TritonVM / tasm-lang

Writing tasm with Rust syntax
15 stars 2 forks source link

Cannot handle nested `Vec<Vec<T>>` outside of `Box` #58

Closed Sword-Smith closed 5 months ago

Sword-Smith commented 6 months ago

let a: Vec<Vec<u32>> = vec![e0, e1, ...], e0 = vec![e00, e01] is currently represented like this:

Layout A Stack: _ *a Memory Address Value
a a_len
a+1 *e0
a+2 *e1
a+3 *e2
... ...
e0 e_0_len
e0 +1 e_0[0]
e0 +2 e_0[1]
... ...
For Box<Vec<Vec<T>>>, BFieldCodec dictates the memory layout, since this is how values are non-deterministically initialized in memory: Layout B Stack: _ *a Memory Address Value
a a_len
a+1 e_0_size
a+2 e_0_len
a+3 e_0[0]
a+4 e_0[1]
a+5 e_1_size
a+5 e_1_len
a+5 e_1[0]
... ...

This mismatch in memory layouts is incompatible with the compiler's rule that Box<Vec<T>> has the same memory layout as Vec<T>. Currently the code generator for setting and getting values based on indices assumes the memory layout for Box.
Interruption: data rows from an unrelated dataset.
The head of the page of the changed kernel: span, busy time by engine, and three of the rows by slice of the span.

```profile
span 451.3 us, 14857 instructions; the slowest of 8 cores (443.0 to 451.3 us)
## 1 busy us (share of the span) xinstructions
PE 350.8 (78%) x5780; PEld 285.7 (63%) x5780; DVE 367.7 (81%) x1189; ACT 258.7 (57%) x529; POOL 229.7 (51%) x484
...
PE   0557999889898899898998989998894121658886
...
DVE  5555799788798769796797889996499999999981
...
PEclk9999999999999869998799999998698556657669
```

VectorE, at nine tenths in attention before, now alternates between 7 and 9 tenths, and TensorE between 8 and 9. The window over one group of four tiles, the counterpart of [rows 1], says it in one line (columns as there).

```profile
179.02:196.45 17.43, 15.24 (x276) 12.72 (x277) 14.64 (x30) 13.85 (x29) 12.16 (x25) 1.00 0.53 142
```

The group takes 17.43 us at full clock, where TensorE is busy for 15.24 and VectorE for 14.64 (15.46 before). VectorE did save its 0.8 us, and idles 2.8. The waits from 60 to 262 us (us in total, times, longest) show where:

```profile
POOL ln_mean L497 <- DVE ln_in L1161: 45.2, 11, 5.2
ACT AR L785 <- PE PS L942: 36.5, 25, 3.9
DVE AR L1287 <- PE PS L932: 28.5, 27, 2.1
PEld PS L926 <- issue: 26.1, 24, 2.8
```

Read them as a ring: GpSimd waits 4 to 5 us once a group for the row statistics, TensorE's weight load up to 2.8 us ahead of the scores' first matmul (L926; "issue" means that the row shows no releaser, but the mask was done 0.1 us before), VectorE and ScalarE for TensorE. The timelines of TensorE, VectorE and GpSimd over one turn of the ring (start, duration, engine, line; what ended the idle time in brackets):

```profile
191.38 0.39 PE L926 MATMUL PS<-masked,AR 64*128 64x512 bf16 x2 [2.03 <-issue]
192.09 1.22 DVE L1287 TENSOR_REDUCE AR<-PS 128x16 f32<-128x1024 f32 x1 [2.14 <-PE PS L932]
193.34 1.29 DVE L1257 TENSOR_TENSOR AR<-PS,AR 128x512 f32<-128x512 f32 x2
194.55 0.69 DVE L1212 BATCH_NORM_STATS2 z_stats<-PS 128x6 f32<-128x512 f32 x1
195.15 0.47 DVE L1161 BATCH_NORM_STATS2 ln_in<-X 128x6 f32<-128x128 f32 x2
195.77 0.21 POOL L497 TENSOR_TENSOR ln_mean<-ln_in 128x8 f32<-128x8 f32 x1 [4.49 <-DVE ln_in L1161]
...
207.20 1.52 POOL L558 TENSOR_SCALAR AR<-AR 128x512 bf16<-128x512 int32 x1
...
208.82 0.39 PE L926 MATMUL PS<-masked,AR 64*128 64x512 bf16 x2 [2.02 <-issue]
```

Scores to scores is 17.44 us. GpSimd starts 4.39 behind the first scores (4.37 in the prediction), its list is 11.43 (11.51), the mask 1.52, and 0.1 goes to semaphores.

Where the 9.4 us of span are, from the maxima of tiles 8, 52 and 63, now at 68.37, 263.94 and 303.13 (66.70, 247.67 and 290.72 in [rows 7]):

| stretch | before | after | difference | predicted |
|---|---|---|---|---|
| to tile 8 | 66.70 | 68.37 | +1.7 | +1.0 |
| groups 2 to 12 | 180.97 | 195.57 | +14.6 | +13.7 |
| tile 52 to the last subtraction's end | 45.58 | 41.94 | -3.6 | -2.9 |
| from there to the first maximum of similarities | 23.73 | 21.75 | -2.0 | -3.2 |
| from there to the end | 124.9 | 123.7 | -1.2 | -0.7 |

So how do we progress here? I see a few options:

  1. Give up on the rule that Box<Vec<T>> has the same memory layout as Vec<T> in all cases
  2. Change memory layout for Vec<Vec<T>>
  3. Change BFieldCodec, though I'm not sure how to use pointers
  4. Accept that the compiler can only handle nested lists if they're non-deterministically initialized.

Let me hear your thoughts :)

Sword-Smith commented 5 months ago

After some discussion with @jan-ferdinand and @aszepieniec I am leaning towards 2, re-allocating memory when constructing nested lists. An alternative would be to change BFieldCodec, option 3 above, such that it contains pointers to appended data, making BFieldCodec follow layout A. This would probably mean that all non-deterministically initialized objects would have to be placed in memory at address 0 (to make pointers of encoding consistent with pointers to RAM) but since we have dedicated the memory region $[0,2{32})$ to initialized RAM, that should be fine.

For now though, we go with option 2 which is going to make the runtime of building nested vectors and boxing values through Box::new very expensive. We accept this cost since we do not believe that we need to do any of those things in the recufier.

Sword-Smith commented 5 months ago

For now, we accept that this is a known limitation of the compiler. Fixing it according to 2 above (Change memory layout for Vec<Vec<T>> to match that of Box<Vec<Vec<T>>>) would incur a runtime punishment of reallocating memory for each element that is pushed to the vector, and a linear running time for index arithmetic for each push, as the free pointer needs to be found each time push is called. We don't think we need this, so we're not going to fix it.

With a8d6851b48ad514c53762f84e047aad87095f700 the compiler panics is the developer attempts to build such a vector.